# Distance (graph theory)

In the mathematical field of graph theory, the distance between two vertices in a graph is the number of edges in a shortest path (also called a graph geodesic) connecting them. This is also known as the geodesic distance.[1] Notice that there may be more than one shortest path between two vertices.[2] If there is no path connecting the two vertices, i.e., if they belong to different connected components, then conventionally the distance is defined as infinite.

In the case of a directed graph the distance ${\displaystyle d(u,v)}$ between two vertices ${\displaystyle u}$ and ${\displaystyle v}$ is defined as the length of a shortest directed path from ${\displaystyle u}$ to ${\displaystyle v}$ consisting of arcs, provided at least one such path exists.[3] Notice that, in contrast with the case of undirected graphs, ${\displaystyle d(u,v)}$ does not necessarily coincide with ${\displaystyle d(v,u)}$, and it might be the case that one is defined while the other is not.

## Related concepts

A metric space defined over a set of points in terms of distances in a graph defined over the set is called a graph metric. The vertex set (of an undirected graph) and the distance function form a metric space, if and only if the graph is connected.

The eccentricity ${\displaystyle \epsilon (v)}$ of a vertex ${\displaystyle v}$ is the greatest distance between ${\displaystyle v}$ and any other vertex; in symbols that is ${\displaystyle \epsilon (v)=\max _{u\in V}d(v,u)}$. It can be thought of as how far a node is from the node most distant from it in the graph.

The radius ${\displaystyle r}$ of a graph is the minimum eccentricity of any vertex or, in symbols, ${\displaystyle r=\min _{v\in V}\epsilon (v)=\min _{v\in V}\max _{u\in V}d(v,u)}$.

The diameter ${\displaystyle d}$ of a graph is the maximum eccentricity of any vertex in the graph. That is, ${\displaystyle d}$ is the greatest distance between any pair of vertices or, alternatively, ${\displaystyle d=\max _{v\in V}\epsilon (v)}$. To find the diameter of a graph, first find the shortest path between each pair of vertices. The greatest length of any of these paths is the diameter of the graph.

A central vertex in a graph of radius ${\displaystyle r}$ is one whose eccentricity is ${\displaystyle r}$—that is, a vertex that achieves the radius or, equivalently, a vertex ${\displaystyle v}$ such that ${\displaystyle \epsilon (v)=r}$.

A peripheral vertex in a graph of diameter ${\displaystyle d}$ is one that is distance ${\displaystyle d}$ from some other vertex—that is, a vertex that achieves the diameter. Formally, ${\displaystyle v}$ is peripheral if ${\displaystyle \epsilon (v)=d}$.

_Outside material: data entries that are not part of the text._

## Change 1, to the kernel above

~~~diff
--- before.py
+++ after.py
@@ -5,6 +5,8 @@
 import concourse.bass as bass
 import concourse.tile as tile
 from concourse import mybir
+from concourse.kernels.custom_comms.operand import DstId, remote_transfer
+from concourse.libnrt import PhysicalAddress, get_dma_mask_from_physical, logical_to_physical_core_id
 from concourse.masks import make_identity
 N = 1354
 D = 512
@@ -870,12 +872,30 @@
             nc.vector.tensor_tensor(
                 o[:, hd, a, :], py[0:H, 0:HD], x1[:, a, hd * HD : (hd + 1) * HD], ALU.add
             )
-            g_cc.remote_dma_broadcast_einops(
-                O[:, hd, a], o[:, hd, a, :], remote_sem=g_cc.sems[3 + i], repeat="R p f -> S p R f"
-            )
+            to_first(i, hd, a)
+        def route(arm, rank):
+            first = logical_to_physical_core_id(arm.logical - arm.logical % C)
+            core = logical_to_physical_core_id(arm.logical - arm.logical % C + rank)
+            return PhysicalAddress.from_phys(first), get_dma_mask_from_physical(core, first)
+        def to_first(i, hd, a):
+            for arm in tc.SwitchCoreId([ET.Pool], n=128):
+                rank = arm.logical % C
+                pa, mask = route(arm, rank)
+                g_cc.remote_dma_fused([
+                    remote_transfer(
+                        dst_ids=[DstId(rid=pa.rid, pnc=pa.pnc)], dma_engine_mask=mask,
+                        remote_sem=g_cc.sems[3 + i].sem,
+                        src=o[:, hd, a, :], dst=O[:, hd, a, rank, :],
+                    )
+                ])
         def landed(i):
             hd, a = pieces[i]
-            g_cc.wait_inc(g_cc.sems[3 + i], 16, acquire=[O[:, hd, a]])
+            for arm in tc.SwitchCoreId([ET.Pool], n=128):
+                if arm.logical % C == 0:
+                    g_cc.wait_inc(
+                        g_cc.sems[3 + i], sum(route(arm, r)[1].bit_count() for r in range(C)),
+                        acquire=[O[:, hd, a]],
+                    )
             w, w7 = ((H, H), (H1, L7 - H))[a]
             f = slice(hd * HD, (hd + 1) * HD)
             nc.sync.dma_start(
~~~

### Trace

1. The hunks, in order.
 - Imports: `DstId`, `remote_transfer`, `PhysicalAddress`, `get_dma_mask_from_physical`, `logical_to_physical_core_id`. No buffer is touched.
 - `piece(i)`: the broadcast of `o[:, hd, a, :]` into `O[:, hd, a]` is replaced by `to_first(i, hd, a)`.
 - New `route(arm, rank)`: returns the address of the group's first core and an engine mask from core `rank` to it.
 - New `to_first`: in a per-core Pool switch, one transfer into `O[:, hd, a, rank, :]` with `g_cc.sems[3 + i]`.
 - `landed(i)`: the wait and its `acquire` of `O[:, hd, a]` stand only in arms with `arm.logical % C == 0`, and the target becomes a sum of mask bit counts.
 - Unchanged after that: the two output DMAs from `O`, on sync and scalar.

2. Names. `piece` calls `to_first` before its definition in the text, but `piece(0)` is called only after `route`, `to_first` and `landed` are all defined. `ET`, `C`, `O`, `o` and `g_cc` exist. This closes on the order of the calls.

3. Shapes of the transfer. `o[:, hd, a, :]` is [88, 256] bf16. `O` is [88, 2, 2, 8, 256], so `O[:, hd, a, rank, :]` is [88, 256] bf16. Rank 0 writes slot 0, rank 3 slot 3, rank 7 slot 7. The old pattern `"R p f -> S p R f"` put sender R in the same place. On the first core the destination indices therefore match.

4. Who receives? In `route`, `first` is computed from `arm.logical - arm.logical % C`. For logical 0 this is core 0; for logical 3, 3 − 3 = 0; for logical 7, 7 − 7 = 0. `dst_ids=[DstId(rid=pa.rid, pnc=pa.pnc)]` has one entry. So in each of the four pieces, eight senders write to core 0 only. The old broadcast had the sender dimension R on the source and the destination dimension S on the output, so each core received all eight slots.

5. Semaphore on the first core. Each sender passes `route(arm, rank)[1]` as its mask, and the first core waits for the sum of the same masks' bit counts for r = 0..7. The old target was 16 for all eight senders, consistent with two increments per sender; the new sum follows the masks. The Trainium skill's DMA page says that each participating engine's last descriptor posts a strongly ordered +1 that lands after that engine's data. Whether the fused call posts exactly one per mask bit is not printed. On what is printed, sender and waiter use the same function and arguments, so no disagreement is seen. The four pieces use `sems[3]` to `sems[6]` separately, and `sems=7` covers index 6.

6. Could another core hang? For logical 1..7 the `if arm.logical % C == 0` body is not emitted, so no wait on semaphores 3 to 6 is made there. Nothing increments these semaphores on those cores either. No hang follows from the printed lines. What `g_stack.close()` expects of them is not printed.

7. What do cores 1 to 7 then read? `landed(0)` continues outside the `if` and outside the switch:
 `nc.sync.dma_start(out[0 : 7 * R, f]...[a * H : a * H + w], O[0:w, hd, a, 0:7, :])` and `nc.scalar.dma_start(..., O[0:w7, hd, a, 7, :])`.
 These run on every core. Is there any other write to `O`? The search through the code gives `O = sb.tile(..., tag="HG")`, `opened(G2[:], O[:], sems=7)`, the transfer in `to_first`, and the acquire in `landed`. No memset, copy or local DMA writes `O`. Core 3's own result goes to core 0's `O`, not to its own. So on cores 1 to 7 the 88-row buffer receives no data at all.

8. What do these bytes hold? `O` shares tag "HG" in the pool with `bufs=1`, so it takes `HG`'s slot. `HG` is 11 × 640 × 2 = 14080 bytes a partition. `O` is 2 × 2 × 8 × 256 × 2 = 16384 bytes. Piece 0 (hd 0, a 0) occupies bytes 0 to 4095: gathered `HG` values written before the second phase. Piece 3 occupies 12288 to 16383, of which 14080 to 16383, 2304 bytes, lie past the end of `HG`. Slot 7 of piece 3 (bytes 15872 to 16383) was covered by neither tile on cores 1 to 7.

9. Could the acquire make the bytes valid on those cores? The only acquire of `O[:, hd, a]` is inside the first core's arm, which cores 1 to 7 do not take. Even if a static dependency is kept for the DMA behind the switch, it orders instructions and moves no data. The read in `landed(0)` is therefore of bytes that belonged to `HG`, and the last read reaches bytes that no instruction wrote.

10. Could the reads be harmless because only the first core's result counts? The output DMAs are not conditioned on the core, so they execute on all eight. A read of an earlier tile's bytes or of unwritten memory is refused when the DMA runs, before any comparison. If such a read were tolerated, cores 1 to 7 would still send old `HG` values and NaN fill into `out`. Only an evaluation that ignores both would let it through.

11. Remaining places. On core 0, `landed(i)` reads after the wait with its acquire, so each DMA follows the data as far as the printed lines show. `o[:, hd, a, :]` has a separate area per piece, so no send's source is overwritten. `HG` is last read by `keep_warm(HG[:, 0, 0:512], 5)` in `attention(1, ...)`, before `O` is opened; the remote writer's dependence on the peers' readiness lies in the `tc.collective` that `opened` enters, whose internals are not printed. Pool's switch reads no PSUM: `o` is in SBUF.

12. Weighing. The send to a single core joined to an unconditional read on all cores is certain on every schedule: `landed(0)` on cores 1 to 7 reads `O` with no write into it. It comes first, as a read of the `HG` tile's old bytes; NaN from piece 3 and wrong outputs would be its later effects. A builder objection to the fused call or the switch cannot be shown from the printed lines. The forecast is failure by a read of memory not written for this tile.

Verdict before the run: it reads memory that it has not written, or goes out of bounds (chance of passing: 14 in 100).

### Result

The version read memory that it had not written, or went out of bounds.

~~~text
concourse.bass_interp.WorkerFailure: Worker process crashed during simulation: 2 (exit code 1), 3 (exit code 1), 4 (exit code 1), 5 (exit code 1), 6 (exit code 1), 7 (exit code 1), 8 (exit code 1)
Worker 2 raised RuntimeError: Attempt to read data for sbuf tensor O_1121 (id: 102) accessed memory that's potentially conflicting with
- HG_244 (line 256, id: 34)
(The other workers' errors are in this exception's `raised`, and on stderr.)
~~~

A pseudo-peripheral vertex ${\displaystyle v}$ has the property that for any vertex ${\displaystyle u}$, if ${\displaystyle v}$ is as far away from ${\displaystyle u}$ as possible, then ${\displaystyle u}$ is as far away from ${\displaystyle v}$ as possible. Formally, a vertex u is pseudo-peripheral, if for each vertex v with ${\displaystyle d(u,v)=\epsilon (u)}$ holds ${\displaystyle \epsilon (u)=\epsilon (v)}$.

The partition of a graph's vertices into subsets by their distances from a given starting vertex is called the level structure of the graph.

A graph such that for every pair of vertices there is a unique shortest path connecting them is called a geodetic graph. For example, all trees are geodetic.[4]

## Algorithm for finding pseudo-peripheral vertices

Often peripheral sparse matrix algorithms need a starting vertex with a high eccentricity. A peripheral vertex would be perfect, but is often hard to calculate. In most circumstances a pseudo-peripheral vertex can be used. A pseudo-peripheral vertex can easily be found with the following algorithm:

1. Choose a vertex ${\displaystyle u}$.
2. Among all the vertices that are as far from ${\displaystyle u}$ as possible, let ${\displaystyle v}$ be one with minimal degree.
3. If ${\displaystyle \epsilon (v)>\epsilon (u)}$ then set ${\displaystyle u=v}$ and repeat with step 2, else ${\displaystyle u}$ is a pseudo-peripheral vertex.